Despite the foregoing, the present disclosure also contemplates embodiments in which users selectively block the use of, or access to, personal information data. That is, the present disclosure contemplates that hardware and/or software elements can be provided to prevent or block access to such personal information data. For example, in the case of displaying information from an application, the present technology can be configured to allow users to select to “opt in” or “opt out” of participation in the collection of personal information data during registration and/or configuration of the corresponding application or anytime thereafter. In another example, users can select not to provide personal information. In yet another example, users can select to limit the length of time personal information is maintained or entirely prohibit the collection of personal information. In addition to providing “opt in” and “opt out” options, the present disclosure contemplates providing notifications relating to the access or use of personal information. For instance, a user may be notified upon downloading an app that their personal information data will be accessed and then reminded again just before personal information data is accessed by the app.
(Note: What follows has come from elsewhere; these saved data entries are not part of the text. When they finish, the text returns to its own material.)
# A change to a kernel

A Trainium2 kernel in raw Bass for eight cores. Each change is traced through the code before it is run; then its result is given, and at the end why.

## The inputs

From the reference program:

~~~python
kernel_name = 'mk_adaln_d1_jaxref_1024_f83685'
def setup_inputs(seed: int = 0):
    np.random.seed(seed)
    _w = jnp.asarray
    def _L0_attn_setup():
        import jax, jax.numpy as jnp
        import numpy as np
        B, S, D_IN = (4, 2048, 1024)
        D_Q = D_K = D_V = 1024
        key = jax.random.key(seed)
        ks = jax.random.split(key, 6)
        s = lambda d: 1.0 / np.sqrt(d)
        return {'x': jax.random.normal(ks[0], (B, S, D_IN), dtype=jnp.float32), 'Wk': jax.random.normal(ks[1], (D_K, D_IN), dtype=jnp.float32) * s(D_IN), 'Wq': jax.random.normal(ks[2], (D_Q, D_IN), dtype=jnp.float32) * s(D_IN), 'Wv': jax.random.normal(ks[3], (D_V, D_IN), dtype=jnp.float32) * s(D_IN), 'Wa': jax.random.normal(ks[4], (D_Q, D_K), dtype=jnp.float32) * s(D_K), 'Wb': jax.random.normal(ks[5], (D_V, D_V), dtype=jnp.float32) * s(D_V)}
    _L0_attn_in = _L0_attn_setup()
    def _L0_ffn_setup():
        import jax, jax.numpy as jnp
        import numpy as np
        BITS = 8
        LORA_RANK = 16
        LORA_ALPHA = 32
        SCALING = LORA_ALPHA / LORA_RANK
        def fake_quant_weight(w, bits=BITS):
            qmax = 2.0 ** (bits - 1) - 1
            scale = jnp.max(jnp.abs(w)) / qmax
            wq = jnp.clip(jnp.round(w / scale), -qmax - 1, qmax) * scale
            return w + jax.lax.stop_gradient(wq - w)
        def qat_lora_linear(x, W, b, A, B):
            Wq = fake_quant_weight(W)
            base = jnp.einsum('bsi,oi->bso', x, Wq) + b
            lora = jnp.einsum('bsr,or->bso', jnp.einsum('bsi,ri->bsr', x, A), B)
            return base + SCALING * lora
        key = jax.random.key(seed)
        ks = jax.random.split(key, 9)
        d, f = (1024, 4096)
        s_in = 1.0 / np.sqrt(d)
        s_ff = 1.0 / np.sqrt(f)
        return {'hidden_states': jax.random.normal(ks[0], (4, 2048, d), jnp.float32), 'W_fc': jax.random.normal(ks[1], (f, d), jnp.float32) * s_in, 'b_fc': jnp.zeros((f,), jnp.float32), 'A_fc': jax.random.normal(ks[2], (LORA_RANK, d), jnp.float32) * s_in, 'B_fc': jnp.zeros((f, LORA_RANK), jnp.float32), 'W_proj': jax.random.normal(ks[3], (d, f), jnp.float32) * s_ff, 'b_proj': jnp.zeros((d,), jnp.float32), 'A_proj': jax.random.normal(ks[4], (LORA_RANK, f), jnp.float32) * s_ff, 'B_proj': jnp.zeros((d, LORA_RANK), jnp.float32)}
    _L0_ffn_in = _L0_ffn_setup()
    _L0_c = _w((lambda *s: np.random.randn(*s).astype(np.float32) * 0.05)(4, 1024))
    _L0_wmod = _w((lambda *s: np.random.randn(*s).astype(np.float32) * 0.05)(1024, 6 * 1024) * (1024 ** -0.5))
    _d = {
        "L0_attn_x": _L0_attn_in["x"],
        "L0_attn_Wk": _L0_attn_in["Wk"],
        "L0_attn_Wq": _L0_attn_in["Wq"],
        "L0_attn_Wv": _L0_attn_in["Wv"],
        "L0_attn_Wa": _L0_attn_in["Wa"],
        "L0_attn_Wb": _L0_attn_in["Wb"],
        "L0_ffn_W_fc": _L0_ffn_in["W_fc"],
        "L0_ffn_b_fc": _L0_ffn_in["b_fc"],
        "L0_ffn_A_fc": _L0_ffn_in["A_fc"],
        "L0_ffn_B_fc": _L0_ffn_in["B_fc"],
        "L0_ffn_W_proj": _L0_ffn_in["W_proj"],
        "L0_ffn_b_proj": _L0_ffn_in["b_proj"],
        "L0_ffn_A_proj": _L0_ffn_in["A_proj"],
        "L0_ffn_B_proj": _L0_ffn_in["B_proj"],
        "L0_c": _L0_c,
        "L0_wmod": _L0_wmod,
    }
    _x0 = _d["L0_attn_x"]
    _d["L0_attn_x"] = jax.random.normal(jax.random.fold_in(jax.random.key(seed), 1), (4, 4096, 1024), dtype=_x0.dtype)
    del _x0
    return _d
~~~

Moreover, it is the intent of the present disclosure that personal information data should be managed and handled in a way to minimize risks of unintentional or unauthorized access or use. Risk can be minimized by limiting the collection of data and deleting data once it is no longer needed. In addition, and when applicable, including in certain health related applications, data de-identification can be used to protect a user's privacy. De-identification may be facilitated, when appropriate, by removing specific identifiers (e.g., date of birth, etc.), controlling the amount or specificity of data stored (e.g., collecting location data a city level rather than at an address level), controlling how data is stored (e.g., aggregating data across users), and/or other methods.

Therefore, although the present disclosure broadly covers use of personal information data to implement one or more various disclosed embodiments, the present disclosure also contemplates that the various embodiments can also be implemented without the need for accessing such personal information data. That is, the various embodiments of the present technology are not rendered inoperable due to the lack of all or a portion of such personal information data. For example, content can be selected and displayed to users by inferring preferences based on non-personal information data or a bare minimum amount of personal information, such as the content being requested by the device associated with a user, other non-personal information available to the computer system, or publicly available information.